One problem -- most of us do not feel like we're on vacation most of the time. This applies especially to moms and dads who are coping with the constant unpredictability of caring for young children, whose temperatures spike a half hour after the clinic closes, and whose science projects tumble off the dining room table the night before they're due.

The life of a parent is coping with one thing after another. "It just goes to show you, it's always something" was a line the late Gilda Radner immortalized. And it always will be.

Life is definitely a workout. But challenges and even stress are not necessarily bad for us, provided they are not excessive and long term. It's primarily our attitude toward life's workout that determines whether normal difficulties will promote well-being or disease.

An article in the Dec. 17, 2001, Milwaukee Journal Sentinel reported that "Harvard researchers found that men in their 60s were less likely to develop coronary heart disease, if they had optimistic outlooks on life ... the ones who developed heart disease were largely the ones described by standardized personality tests as pessimistic."

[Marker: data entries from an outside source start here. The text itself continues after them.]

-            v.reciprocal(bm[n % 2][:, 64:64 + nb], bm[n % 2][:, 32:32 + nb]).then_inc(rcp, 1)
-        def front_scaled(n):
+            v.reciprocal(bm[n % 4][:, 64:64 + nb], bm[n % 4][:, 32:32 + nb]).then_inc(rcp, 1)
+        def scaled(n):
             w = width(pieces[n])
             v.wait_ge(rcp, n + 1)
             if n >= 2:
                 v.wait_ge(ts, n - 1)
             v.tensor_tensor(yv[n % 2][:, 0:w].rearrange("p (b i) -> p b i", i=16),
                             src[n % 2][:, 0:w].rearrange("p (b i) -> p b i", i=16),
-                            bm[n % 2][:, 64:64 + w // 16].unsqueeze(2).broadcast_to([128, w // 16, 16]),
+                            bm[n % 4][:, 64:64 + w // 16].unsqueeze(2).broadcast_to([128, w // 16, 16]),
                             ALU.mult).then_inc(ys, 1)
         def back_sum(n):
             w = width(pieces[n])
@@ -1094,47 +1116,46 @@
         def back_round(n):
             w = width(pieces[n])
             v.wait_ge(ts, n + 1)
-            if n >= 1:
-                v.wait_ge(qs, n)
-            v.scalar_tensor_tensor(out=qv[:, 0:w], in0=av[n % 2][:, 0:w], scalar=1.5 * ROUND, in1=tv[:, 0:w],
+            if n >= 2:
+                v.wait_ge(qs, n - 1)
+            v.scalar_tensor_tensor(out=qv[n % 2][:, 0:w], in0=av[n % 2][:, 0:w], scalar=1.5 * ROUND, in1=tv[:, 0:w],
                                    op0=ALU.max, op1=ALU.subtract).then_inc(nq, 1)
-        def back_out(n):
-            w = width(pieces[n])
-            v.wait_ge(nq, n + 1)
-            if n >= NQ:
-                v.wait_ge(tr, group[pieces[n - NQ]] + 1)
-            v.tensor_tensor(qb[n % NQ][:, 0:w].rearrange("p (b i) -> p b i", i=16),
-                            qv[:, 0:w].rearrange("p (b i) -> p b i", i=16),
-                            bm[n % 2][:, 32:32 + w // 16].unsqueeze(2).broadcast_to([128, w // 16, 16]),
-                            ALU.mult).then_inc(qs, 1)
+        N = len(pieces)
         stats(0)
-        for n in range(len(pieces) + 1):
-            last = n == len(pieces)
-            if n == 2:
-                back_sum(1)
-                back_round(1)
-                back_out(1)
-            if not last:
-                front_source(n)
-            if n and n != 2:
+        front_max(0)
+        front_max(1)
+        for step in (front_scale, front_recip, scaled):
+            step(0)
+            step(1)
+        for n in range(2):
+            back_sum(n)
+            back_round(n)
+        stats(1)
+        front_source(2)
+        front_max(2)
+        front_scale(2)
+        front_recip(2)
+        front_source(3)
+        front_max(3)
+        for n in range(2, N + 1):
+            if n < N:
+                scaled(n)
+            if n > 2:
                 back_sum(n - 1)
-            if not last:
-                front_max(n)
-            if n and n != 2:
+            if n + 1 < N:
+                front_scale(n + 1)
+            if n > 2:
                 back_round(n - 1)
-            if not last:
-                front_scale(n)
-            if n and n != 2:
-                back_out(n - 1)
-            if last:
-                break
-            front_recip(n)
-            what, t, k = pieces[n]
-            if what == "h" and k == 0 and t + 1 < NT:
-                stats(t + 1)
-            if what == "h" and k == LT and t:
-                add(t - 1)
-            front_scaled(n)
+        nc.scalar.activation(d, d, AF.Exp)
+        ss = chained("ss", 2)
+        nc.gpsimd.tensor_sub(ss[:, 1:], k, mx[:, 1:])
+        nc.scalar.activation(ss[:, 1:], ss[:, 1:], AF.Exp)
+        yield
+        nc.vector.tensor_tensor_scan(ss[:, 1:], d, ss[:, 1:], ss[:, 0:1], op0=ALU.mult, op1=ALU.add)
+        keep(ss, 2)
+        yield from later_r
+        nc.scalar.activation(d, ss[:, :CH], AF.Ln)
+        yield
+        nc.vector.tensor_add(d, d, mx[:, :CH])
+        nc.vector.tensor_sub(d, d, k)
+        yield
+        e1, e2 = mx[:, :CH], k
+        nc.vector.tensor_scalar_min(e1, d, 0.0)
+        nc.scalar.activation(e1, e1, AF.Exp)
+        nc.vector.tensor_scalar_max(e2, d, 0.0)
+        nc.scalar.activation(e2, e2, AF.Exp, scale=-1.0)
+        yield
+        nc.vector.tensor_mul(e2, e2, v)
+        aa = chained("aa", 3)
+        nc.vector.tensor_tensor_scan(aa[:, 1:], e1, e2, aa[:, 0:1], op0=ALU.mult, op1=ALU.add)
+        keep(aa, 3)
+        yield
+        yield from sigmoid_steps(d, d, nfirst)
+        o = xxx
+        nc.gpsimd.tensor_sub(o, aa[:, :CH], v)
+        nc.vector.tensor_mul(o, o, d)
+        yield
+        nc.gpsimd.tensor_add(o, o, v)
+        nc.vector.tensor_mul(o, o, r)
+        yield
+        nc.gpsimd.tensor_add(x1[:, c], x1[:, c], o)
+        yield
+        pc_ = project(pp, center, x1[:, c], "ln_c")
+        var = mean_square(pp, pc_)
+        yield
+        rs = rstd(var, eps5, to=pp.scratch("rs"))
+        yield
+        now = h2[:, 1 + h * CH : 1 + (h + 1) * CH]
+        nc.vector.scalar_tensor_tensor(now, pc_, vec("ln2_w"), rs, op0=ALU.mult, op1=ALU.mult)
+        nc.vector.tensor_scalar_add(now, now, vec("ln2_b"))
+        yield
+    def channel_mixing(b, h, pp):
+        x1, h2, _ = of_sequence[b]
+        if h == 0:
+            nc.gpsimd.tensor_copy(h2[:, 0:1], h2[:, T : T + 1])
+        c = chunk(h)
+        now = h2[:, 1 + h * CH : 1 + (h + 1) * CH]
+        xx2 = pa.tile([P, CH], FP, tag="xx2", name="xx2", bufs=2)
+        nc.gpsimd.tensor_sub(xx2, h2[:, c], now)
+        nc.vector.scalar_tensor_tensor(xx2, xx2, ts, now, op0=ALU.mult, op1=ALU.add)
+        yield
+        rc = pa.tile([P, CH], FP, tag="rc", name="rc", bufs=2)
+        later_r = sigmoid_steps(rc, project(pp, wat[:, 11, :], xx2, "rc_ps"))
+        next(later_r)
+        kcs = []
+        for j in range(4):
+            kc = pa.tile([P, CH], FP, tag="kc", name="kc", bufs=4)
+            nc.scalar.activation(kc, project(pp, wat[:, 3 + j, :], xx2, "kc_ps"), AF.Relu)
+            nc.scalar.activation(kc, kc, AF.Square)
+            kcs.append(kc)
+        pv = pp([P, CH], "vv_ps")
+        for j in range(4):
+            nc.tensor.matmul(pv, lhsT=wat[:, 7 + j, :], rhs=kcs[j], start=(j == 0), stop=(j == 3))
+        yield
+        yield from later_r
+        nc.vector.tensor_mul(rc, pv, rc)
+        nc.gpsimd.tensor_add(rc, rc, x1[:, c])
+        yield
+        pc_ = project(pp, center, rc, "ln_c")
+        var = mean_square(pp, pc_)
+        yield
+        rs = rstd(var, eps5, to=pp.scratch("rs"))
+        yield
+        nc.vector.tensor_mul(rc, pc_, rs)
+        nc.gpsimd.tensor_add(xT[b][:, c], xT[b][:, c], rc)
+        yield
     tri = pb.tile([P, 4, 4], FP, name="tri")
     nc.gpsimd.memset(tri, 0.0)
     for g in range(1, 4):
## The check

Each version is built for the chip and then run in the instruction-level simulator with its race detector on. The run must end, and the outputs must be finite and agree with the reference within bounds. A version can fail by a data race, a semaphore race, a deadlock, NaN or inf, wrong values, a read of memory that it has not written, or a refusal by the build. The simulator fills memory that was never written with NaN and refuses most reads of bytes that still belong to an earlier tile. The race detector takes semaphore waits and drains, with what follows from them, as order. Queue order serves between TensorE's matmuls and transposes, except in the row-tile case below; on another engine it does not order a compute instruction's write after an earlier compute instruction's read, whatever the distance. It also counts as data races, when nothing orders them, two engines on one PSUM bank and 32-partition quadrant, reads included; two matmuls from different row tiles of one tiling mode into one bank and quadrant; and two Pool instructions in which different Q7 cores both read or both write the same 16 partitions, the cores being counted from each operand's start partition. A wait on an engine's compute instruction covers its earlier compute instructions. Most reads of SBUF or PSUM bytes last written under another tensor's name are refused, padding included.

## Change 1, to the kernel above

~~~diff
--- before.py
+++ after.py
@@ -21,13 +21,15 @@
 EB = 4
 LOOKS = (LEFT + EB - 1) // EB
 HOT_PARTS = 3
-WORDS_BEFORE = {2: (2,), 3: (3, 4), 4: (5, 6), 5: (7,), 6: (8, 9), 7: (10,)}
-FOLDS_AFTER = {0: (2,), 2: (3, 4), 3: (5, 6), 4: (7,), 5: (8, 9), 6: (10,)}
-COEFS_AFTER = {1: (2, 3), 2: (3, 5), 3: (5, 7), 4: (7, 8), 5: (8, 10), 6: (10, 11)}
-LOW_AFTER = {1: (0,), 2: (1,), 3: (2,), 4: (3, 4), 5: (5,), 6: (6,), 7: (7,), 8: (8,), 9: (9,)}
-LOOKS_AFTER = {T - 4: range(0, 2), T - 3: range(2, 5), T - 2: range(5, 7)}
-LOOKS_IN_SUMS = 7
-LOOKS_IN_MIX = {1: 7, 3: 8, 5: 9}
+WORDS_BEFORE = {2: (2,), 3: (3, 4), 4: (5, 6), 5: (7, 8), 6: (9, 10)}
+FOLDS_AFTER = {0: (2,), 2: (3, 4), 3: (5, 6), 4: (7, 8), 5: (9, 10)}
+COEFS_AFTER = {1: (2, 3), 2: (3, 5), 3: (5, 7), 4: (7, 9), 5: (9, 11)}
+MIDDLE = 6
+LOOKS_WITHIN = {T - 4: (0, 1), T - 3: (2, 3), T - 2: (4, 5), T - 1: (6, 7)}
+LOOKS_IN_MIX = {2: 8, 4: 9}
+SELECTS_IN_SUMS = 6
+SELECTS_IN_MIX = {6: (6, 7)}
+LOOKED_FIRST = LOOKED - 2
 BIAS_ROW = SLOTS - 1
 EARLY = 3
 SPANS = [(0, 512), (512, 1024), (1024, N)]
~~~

The article pointed out that past studies have evaluated how negative emotions, "such as depression, anxiety, and hopelessness, contribute to the physical decline of a person who is already sick." What is new here is the growing research showing that a positive mental attitude can help maintain good health or be a protection against some disease.

A positive mental attitude does not come naturally to many people. Griping and complaining will always be popular pastimes. Often it takes a conscious effort to develop a positive attitude. Why? Because life is a conveyor belt of various difficulties and problems to be solved.

We don't have control over all the problems that come our way, but we can and do choose our attitude toward those problems. I can believe that I am entitled to a hassle-free life and then be depressed and angry that life refuses to conform to the vacation scenario I have planned. Or I can see the challenges as opportunities for me to continue my workout and increase my overall emotional and spiritual health.

During this past year, one of my work colleagues became a father for the first time. As any parent can tell you, infants can interfere with one of the staples of a good vacation, e.g. rest. I asked him how he was coping with having his sleep interrupted. He replied that he expected it. He was trying to make the most of being awake after midnight. He felt that the benefit of having a new life in the home was worth it.

He did not say that he was enjoying the feeling of sleep deprivation, but rather that caring for a small child was bringing about in him something deeper and more profound than personal comfort.

Popular culture tells us that the universe has been designed for our personal gratification. If I'm not comfortable, the universe owes me. A spiritual perspective tells us that we are here to get our souls in shape. And that's a workout.


(Pankratz is a marriage and family therapist in Catholic Charities Milwaukee regional office.)